Соединенные Штаты, единственная промышленно развитая в послевоенный период страна, были для Ватикана источником забот в отношении инвестирования и поддержки стабильности церковных фондов. После нескольких дней переговоров с разнообразными кардиналами-счетоводами, что может быть приравнено к защите диссертации о нашей зарубежной инвестиционной политике, мне была предоставлена аудиенция со Святейшим отцом. Думаю, кардиналы-счетоводы ожидали, что я буду считать каждую секунду, как если бы она была золотой песчинкой, но судьбе было угодно, чтобы мы наткнулись на Папу в коридоре, а не предстали перед ним в зале для приемов. Я, полный радости после сдачи всех экзаменов, подбежал к нему и сказал: «А, привет, мы как раз к вам направлялись».

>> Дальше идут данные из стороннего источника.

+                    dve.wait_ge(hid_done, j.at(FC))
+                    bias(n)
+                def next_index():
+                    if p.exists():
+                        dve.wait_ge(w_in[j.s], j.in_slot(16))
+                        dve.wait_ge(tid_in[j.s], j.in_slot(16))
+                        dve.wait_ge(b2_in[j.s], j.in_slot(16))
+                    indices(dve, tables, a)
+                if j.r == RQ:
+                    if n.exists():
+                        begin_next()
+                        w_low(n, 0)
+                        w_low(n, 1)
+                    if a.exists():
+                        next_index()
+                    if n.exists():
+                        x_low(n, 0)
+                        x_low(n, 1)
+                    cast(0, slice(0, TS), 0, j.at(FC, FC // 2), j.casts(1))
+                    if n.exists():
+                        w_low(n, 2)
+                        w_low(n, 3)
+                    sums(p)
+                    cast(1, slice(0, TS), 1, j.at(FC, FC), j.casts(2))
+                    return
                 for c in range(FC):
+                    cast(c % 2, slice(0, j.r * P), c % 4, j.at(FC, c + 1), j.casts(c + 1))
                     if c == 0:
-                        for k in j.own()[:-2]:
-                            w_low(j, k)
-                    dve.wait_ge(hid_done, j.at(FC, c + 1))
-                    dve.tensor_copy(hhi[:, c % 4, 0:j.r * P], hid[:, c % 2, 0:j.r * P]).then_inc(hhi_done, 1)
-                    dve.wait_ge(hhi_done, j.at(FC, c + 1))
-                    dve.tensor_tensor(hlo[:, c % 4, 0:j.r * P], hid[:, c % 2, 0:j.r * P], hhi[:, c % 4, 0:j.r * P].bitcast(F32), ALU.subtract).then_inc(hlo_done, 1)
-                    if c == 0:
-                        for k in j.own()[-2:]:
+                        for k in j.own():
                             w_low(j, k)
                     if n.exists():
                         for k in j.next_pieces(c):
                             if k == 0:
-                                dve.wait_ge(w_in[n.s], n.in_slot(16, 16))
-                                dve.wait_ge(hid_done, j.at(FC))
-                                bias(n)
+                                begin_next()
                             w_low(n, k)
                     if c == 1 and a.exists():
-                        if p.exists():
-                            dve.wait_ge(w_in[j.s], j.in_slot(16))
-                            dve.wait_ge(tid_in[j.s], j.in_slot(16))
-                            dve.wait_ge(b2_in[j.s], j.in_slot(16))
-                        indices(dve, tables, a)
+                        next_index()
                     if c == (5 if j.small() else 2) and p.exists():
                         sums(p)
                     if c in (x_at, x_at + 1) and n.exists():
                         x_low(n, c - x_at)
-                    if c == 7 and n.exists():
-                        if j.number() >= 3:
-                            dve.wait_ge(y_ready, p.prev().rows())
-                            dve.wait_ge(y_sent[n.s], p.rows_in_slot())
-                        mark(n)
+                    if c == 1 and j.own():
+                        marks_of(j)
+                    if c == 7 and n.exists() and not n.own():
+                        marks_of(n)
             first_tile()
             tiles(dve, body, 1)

Кардиналам это не понравилось, как не понравилось им и то, что вскоре после того я подошел к открытому в коридоре окну и высунул голову наружу, подставив ее лучам клонившегося к закату солнца. Стоял май, та пора в Риме, когда совершенство обретает свое имя среди равновесия, установившегося между светом и тьмой, пылающим солнцем и ослепительной луной, журчащим Тибром, все еще прохладным, и птицами, раскачивающимися в купах зелени, заново увенчавшей проспекты и холмы.

Целый день я не выходил из расписанной великолепными фресками палаты, прислушиваясь, как теплый ветер шелестит листвой деревьев. Я не мог устоять перед соблазном открытого окна, и, как только ощутил на своем лице солнце, оно, лицо мое, выразило, наверное, полное блаженство. Следующее, что помню, это Папа, отославший всех остальных и стоявший рядом со мной, тоже высунув голову в окно и сжимая в руке свою белую шапочку.

– Вы часто выходите на прогулки? – спросил я.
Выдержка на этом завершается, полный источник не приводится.